-- EXERCISE PROMPT --
Find the string "before" in the records and copy each line where it occurs.

****

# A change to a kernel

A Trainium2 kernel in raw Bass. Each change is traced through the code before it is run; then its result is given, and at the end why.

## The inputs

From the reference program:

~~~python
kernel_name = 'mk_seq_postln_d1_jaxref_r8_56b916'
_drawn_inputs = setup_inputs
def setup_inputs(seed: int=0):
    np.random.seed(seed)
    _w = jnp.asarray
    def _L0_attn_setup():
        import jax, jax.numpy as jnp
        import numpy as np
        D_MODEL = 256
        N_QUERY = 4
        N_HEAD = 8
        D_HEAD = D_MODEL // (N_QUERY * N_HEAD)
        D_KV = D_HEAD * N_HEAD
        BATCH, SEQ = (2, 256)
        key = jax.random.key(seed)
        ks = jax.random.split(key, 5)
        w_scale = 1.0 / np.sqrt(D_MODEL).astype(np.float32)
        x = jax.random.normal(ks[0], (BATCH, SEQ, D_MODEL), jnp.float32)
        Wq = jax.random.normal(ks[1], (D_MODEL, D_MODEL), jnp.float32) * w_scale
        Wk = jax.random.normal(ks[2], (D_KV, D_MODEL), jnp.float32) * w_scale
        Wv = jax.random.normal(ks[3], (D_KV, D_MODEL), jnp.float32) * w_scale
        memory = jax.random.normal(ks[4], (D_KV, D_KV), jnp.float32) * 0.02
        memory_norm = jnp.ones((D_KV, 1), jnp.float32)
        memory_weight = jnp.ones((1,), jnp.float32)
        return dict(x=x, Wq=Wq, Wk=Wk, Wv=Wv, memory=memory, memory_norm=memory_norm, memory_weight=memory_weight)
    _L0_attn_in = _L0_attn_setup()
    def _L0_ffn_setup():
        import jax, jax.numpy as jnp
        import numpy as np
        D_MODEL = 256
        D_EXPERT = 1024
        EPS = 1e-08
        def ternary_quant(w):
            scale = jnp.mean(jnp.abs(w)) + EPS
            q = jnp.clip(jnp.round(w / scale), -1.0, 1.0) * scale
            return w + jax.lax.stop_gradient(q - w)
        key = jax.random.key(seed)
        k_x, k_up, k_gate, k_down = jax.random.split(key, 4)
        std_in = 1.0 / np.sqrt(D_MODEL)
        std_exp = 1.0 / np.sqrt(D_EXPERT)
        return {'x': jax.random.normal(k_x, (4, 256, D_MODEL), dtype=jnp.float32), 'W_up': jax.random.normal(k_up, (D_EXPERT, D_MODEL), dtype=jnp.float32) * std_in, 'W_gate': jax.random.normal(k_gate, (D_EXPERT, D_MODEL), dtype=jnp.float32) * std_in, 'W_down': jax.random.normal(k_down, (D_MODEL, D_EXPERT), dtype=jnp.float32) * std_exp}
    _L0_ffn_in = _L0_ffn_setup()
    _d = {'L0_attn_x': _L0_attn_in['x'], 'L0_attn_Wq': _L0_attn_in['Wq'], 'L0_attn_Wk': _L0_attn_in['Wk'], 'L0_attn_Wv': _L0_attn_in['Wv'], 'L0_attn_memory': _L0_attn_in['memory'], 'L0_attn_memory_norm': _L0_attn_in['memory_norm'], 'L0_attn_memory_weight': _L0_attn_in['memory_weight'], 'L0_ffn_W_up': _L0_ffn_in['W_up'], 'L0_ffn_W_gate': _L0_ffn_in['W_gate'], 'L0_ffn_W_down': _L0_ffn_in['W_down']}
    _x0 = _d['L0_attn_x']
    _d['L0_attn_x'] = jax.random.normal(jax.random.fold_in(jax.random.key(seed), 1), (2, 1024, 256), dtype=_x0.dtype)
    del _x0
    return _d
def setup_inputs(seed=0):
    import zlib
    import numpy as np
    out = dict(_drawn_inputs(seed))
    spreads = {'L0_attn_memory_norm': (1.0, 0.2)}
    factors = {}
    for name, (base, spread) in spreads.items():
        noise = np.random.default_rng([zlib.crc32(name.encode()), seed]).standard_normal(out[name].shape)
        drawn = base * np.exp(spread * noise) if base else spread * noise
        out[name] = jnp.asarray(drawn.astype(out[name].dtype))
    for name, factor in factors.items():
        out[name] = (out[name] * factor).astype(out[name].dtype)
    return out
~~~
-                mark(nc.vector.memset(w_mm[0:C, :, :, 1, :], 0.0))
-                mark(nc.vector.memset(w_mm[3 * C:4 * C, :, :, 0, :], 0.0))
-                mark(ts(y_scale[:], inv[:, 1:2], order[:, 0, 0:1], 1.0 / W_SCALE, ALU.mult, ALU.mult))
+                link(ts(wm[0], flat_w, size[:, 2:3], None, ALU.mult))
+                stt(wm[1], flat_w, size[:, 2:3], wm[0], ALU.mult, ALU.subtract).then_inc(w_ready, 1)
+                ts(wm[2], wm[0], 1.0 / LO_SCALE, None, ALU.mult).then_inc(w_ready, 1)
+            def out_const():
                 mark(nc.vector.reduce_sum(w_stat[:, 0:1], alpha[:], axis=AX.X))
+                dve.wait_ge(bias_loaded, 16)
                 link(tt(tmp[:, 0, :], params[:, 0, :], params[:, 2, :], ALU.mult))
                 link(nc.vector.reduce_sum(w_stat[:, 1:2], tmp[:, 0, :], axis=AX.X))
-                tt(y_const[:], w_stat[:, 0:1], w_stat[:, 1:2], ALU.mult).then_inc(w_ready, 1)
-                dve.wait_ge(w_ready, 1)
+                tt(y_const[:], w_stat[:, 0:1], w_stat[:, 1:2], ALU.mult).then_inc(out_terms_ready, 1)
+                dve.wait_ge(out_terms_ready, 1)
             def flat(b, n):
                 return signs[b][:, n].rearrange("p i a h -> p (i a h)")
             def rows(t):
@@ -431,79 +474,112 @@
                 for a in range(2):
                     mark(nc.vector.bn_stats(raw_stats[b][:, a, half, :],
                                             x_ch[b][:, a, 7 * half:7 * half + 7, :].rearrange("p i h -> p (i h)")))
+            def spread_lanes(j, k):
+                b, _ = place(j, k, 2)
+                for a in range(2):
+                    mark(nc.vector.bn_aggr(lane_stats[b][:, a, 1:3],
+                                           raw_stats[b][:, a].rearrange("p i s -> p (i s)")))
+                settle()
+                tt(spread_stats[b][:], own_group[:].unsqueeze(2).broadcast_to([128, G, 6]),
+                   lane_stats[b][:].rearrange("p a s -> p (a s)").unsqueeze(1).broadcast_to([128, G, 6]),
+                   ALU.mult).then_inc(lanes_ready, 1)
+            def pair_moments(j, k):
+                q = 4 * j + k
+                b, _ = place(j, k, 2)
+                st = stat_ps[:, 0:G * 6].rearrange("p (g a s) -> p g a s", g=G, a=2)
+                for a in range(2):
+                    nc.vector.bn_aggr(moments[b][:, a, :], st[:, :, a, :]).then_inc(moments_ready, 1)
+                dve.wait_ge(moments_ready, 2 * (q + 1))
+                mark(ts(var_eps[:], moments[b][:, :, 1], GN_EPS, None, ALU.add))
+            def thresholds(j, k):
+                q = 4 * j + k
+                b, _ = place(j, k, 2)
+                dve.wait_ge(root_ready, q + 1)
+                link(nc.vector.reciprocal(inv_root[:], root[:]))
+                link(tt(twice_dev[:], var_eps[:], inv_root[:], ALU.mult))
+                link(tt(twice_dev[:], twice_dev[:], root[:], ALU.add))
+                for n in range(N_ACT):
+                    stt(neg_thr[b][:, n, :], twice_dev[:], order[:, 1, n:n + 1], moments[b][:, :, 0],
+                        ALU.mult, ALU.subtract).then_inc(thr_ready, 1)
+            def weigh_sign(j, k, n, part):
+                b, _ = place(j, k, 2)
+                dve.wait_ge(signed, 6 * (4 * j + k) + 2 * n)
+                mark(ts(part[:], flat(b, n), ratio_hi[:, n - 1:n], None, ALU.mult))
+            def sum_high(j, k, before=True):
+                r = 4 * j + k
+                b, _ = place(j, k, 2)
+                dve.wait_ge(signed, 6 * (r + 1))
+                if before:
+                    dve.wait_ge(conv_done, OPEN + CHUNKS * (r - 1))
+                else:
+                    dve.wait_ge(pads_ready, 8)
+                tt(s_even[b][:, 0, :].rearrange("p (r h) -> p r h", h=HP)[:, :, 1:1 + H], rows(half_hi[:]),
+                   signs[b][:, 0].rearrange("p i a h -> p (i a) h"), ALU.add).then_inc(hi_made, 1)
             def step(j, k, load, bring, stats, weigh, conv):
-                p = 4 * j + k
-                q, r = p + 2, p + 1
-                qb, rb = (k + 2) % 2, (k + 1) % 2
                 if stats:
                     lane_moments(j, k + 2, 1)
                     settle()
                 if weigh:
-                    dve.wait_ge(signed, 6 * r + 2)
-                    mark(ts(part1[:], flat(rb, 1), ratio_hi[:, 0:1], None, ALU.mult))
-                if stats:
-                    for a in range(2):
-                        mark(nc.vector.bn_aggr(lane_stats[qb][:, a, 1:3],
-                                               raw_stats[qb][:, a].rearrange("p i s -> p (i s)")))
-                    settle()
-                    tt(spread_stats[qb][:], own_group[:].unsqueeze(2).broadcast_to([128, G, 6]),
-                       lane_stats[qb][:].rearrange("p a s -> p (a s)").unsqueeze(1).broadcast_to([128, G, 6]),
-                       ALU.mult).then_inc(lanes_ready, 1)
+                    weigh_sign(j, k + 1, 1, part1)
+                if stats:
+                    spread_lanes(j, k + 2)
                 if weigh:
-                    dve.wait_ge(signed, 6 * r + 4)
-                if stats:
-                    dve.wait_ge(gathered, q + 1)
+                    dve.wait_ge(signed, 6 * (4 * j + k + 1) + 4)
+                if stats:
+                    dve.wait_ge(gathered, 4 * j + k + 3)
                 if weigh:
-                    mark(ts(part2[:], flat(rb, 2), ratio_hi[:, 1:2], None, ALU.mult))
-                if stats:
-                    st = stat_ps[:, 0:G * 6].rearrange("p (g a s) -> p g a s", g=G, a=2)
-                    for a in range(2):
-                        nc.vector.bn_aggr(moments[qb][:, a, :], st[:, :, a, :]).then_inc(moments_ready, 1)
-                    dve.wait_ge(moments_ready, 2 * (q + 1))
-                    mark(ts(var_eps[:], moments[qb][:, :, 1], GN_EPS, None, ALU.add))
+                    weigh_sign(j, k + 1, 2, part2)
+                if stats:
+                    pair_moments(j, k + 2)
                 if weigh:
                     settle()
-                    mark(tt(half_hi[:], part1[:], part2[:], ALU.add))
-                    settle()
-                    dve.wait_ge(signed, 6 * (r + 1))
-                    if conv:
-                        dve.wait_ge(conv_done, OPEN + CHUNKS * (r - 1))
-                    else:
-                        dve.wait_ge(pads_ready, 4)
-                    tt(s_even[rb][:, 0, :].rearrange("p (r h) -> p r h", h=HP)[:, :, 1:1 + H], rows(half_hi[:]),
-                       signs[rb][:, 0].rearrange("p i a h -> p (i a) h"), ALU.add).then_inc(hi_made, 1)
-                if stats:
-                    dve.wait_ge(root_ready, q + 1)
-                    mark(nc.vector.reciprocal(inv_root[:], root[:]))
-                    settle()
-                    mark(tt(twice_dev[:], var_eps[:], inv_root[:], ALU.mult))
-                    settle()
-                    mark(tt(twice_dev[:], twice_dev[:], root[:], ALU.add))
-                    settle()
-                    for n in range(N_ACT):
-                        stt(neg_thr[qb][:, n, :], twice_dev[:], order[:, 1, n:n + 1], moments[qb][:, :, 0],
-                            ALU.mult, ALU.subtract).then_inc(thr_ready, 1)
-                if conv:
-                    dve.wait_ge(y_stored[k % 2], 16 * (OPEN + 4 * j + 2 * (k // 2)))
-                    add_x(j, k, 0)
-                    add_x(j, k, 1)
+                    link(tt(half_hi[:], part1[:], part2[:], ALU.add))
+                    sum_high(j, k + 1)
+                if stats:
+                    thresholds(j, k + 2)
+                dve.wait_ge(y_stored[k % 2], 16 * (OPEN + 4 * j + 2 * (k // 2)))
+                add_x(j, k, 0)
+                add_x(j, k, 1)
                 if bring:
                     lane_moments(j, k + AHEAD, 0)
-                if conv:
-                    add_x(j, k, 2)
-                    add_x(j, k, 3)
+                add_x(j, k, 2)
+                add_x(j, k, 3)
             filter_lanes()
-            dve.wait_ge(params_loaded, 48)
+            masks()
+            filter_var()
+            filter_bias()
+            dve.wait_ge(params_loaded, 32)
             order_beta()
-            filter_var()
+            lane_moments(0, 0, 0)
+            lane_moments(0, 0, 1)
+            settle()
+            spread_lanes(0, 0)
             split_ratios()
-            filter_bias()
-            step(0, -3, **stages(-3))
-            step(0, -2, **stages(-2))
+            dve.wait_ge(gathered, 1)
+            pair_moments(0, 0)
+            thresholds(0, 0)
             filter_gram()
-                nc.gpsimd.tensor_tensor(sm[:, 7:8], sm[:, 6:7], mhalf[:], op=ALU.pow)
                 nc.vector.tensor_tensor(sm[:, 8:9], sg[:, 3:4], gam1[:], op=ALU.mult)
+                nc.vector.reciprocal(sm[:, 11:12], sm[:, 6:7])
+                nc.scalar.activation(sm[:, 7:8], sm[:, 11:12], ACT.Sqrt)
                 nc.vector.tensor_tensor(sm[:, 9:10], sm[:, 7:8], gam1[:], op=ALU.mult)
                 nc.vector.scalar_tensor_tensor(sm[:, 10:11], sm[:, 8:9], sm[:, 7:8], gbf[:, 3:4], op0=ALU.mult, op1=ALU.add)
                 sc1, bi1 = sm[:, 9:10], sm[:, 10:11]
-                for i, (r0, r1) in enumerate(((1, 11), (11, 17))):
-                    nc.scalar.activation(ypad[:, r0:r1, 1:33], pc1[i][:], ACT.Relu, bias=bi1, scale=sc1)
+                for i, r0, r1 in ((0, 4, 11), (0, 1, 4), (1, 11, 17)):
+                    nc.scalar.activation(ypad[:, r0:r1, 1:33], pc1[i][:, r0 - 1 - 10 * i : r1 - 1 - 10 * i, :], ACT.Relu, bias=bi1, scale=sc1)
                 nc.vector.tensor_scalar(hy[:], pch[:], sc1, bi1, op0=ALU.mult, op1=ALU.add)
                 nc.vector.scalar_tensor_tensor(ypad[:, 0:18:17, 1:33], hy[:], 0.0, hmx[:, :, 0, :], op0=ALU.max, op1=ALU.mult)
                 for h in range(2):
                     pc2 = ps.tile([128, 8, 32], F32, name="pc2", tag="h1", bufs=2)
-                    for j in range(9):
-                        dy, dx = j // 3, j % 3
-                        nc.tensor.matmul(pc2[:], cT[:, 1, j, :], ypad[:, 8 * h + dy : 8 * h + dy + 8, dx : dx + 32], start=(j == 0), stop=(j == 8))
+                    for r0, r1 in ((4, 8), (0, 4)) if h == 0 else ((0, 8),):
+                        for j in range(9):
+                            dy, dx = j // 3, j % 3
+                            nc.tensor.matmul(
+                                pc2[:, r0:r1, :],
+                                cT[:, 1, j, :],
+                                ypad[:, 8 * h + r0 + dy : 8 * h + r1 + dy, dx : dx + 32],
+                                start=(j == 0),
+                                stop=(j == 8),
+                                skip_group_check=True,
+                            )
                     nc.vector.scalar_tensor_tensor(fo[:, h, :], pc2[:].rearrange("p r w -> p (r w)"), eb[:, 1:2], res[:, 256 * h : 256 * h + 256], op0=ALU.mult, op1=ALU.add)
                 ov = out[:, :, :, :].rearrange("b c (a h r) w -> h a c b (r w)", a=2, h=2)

****

-- YOUR SOLUTION --
A Trainium2 kernel in raw Bass. Each change is traced through the code before it is run; then its result is given, and at the end why.
+            def sum_high(j, k, before=True):
+                if before:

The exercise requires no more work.